::: EXERCISE INPUT :::

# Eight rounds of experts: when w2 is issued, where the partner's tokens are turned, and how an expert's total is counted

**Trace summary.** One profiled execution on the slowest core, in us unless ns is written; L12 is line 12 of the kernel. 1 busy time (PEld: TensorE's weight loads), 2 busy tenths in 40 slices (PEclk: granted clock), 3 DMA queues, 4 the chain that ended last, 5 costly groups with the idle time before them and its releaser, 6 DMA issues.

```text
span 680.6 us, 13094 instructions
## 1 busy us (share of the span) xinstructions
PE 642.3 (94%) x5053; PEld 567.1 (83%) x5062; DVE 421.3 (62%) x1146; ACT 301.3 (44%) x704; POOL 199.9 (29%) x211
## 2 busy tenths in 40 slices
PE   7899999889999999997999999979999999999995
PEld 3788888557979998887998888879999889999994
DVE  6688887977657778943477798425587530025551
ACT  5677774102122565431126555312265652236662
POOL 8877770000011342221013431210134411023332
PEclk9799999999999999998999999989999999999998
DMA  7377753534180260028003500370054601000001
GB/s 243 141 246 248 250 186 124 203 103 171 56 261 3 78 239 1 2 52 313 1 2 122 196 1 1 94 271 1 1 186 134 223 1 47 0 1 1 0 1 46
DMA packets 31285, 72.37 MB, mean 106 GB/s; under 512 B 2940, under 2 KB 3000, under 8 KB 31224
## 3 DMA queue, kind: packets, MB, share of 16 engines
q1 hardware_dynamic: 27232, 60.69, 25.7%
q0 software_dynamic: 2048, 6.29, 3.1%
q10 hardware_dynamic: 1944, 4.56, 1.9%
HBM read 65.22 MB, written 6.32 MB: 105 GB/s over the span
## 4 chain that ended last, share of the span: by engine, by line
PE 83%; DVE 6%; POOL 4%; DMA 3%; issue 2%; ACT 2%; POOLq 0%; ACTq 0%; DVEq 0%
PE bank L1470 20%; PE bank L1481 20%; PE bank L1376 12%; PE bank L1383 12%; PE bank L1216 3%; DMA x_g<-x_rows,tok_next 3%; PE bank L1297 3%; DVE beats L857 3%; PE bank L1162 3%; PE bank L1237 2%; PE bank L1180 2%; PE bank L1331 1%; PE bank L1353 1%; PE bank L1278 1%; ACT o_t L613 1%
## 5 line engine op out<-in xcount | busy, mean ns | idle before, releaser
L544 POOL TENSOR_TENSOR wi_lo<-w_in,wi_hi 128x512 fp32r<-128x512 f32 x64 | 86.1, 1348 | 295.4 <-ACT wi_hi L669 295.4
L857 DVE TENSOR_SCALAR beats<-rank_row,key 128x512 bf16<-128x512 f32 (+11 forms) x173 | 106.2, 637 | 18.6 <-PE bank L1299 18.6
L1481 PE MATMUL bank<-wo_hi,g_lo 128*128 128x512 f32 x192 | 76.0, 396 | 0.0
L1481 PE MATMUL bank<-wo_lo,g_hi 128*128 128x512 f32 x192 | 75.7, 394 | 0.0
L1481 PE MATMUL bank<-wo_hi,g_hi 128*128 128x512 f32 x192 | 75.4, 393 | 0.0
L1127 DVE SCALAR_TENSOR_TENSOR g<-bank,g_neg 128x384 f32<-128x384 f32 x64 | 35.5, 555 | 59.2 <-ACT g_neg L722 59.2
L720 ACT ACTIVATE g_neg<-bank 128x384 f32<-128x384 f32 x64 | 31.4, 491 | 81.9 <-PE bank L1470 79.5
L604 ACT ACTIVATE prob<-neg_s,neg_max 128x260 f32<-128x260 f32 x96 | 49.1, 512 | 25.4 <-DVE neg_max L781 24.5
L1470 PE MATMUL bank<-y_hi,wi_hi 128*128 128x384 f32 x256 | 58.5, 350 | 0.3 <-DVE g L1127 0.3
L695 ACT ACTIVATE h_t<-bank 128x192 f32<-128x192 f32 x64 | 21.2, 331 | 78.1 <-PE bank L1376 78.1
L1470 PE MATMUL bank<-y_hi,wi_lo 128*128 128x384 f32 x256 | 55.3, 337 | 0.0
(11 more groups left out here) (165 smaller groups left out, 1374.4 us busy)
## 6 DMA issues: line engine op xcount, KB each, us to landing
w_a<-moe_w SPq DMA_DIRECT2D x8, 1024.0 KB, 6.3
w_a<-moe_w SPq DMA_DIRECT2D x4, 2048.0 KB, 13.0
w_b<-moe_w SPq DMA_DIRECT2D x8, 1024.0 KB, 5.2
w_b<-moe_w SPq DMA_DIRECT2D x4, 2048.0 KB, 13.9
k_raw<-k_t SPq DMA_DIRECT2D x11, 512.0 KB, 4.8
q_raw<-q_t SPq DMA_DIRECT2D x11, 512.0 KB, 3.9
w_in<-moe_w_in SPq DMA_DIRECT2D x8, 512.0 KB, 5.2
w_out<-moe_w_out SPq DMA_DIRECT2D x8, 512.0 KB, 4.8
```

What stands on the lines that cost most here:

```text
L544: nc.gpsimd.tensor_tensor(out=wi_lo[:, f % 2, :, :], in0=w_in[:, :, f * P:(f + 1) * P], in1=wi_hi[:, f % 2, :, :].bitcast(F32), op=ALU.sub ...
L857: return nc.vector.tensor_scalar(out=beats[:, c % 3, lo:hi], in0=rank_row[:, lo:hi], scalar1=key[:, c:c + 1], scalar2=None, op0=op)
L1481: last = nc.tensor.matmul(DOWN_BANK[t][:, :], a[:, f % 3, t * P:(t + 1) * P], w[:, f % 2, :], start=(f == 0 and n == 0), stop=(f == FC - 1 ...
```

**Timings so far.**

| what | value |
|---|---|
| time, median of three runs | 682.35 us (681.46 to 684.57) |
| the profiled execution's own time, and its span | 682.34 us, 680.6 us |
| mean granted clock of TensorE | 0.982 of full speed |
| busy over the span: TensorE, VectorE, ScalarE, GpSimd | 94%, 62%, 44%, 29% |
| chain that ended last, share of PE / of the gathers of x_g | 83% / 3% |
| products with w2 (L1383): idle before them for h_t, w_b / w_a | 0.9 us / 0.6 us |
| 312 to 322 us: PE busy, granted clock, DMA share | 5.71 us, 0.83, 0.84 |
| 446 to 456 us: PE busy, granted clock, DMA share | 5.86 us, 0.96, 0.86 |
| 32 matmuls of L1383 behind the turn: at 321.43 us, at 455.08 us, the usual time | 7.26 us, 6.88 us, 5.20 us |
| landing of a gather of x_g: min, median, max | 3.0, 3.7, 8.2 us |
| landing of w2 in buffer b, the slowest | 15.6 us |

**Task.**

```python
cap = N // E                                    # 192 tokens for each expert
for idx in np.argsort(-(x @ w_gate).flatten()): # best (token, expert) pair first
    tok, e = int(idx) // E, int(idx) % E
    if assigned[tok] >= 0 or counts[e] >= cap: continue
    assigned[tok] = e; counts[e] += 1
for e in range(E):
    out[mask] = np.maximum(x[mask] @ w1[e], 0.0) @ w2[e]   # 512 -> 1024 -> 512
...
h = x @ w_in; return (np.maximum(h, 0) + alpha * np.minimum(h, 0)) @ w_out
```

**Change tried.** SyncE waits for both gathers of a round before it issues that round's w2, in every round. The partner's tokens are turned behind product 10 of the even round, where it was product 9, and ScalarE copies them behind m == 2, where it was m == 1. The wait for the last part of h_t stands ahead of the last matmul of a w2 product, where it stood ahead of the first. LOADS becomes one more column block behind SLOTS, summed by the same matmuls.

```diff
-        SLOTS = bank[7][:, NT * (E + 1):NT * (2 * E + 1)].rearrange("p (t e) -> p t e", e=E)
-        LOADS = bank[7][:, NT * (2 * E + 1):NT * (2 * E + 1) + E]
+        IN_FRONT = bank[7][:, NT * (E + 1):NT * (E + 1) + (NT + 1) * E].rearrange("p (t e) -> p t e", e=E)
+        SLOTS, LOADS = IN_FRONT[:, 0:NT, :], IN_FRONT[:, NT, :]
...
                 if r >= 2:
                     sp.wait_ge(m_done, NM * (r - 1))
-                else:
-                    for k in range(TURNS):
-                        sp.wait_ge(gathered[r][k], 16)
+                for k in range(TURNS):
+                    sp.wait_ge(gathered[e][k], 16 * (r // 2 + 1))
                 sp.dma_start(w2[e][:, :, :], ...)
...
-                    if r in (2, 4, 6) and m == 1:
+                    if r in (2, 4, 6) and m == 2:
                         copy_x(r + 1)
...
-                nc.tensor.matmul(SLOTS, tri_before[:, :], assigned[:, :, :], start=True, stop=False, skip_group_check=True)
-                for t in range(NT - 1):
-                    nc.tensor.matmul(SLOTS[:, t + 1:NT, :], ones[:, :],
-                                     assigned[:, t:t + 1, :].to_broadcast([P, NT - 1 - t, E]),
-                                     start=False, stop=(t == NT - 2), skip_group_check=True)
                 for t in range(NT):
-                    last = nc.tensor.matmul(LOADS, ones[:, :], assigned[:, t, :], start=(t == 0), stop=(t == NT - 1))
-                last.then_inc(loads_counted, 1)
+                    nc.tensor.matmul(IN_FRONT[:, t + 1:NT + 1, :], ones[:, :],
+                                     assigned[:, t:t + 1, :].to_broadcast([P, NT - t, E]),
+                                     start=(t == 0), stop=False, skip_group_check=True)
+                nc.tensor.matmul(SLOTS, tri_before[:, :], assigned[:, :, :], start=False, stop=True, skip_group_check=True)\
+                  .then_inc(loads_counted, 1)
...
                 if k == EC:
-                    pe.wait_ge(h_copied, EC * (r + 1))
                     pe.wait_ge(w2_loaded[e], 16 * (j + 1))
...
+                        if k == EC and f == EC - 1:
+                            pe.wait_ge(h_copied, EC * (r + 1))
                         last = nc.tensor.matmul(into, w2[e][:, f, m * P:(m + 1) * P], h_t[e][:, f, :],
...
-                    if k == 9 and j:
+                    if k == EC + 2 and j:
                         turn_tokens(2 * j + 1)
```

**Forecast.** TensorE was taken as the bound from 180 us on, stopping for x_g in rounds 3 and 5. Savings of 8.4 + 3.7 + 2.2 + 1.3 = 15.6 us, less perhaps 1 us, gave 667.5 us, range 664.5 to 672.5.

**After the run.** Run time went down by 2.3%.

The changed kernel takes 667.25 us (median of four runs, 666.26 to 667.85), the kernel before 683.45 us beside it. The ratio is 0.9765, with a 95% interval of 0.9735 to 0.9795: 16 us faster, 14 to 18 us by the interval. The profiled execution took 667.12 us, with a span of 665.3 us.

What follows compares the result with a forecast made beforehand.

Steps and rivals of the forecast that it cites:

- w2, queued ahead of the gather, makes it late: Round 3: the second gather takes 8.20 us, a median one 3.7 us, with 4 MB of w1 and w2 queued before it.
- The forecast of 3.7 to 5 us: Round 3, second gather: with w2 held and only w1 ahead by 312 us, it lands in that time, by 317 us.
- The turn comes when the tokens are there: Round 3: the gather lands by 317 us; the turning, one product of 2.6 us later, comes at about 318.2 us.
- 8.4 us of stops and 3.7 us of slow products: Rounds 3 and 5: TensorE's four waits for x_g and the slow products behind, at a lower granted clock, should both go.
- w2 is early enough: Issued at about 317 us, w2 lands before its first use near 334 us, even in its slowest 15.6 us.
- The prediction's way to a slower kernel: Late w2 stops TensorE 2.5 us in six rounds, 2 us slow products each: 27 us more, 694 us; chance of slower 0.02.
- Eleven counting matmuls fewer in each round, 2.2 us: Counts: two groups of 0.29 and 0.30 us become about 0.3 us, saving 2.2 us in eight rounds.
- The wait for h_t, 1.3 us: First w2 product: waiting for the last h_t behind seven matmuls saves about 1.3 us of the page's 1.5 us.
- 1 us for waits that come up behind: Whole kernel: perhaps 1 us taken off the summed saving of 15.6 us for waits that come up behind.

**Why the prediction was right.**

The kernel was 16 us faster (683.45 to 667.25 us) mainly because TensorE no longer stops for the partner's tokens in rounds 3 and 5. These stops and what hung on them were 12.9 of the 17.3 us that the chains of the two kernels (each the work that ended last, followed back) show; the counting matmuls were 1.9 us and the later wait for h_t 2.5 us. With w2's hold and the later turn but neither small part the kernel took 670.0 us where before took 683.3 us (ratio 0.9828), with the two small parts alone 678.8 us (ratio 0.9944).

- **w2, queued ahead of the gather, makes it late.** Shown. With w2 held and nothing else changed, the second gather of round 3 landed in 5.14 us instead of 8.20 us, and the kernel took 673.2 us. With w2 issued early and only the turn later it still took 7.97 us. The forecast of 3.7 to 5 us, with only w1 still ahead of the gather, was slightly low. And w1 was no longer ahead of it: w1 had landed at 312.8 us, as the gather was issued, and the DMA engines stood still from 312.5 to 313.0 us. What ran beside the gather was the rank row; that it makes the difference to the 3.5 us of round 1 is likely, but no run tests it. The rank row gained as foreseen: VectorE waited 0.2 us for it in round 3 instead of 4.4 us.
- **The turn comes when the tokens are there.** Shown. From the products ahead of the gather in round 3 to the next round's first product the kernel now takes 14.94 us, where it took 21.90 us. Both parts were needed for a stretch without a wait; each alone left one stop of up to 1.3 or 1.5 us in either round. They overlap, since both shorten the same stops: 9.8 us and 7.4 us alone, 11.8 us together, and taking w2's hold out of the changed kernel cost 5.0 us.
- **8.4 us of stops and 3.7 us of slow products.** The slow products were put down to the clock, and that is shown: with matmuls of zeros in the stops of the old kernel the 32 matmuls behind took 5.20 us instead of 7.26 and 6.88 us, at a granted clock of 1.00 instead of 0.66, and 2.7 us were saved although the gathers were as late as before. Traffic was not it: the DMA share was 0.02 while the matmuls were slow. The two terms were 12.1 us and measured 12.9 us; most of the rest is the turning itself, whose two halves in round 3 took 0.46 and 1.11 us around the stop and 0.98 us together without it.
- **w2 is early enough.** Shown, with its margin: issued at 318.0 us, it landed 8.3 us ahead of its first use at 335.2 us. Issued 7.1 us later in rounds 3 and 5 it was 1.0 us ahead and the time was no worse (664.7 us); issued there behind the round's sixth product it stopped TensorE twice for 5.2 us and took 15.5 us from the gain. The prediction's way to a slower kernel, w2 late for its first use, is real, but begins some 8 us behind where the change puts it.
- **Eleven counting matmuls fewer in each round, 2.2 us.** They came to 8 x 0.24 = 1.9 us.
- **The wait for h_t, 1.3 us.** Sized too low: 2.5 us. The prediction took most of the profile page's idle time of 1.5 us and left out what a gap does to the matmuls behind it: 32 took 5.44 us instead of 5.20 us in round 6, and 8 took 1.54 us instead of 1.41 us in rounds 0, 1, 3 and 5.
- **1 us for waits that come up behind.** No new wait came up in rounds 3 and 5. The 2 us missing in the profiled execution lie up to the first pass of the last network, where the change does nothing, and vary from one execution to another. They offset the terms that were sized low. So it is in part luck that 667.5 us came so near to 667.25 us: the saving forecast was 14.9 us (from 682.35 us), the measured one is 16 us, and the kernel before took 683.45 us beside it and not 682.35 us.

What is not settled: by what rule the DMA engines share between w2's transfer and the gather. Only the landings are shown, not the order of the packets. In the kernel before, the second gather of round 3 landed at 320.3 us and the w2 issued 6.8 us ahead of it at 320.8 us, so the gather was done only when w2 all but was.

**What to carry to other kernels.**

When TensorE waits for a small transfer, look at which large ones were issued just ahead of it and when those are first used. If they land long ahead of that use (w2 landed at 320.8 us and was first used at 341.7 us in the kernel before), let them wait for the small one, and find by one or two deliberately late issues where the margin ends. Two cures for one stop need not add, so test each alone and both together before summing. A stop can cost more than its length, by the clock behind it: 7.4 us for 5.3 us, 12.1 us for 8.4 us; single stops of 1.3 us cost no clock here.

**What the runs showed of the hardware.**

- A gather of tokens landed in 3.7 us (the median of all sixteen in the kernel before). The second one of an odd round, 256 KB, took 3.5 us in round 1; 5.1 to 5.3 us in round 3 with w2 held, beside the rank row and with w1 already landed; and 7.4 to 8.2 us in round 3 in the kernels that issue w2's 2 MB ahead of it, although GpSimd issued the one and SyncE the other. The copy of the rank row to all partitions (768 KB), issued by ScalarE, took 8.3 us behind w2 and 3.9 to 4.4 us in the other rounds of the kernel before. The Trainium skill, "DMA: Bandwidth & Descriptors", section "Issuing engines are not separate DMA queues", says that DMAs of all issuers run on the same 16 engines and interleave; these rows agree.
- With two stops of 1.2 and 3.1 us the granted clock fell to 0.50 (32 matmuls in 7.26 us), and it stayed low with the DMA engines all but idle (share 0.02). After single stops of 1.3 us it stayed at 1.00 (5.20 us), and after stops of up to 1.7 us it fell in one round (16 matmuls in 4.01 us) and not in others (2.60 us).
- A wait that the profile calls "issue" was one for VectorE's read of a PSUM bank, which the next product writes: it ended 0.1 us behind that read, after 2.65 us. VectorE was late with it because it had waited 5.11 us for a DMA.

:::

> _YOUR OBJECTIVE_
Copy all lines above containing the string "about".

> _ANSWER TO THIS PROBLEM_
- The turn comes when the tokens are there: Round 3: the gather lands by 317 us; the turning, one product of 2.6 us later, comes at about 318.2 us.
- w2 is early enough: Issued at about 317 us, w2 lands before its first use near 334 us, even in its slowest 15.6 us.
- Eleven counting matmuls fewer in each round, 2.2 us: Counts: two groups of 0.29 and 0.30 us become about 0.3 us, saving 2.2 us in eight rounds.
- The wait for h_t, 1.3 us: First w2 product: waiting for the last h_t behind seven matmuls saves about 1.3 us of the page's 1.5 us.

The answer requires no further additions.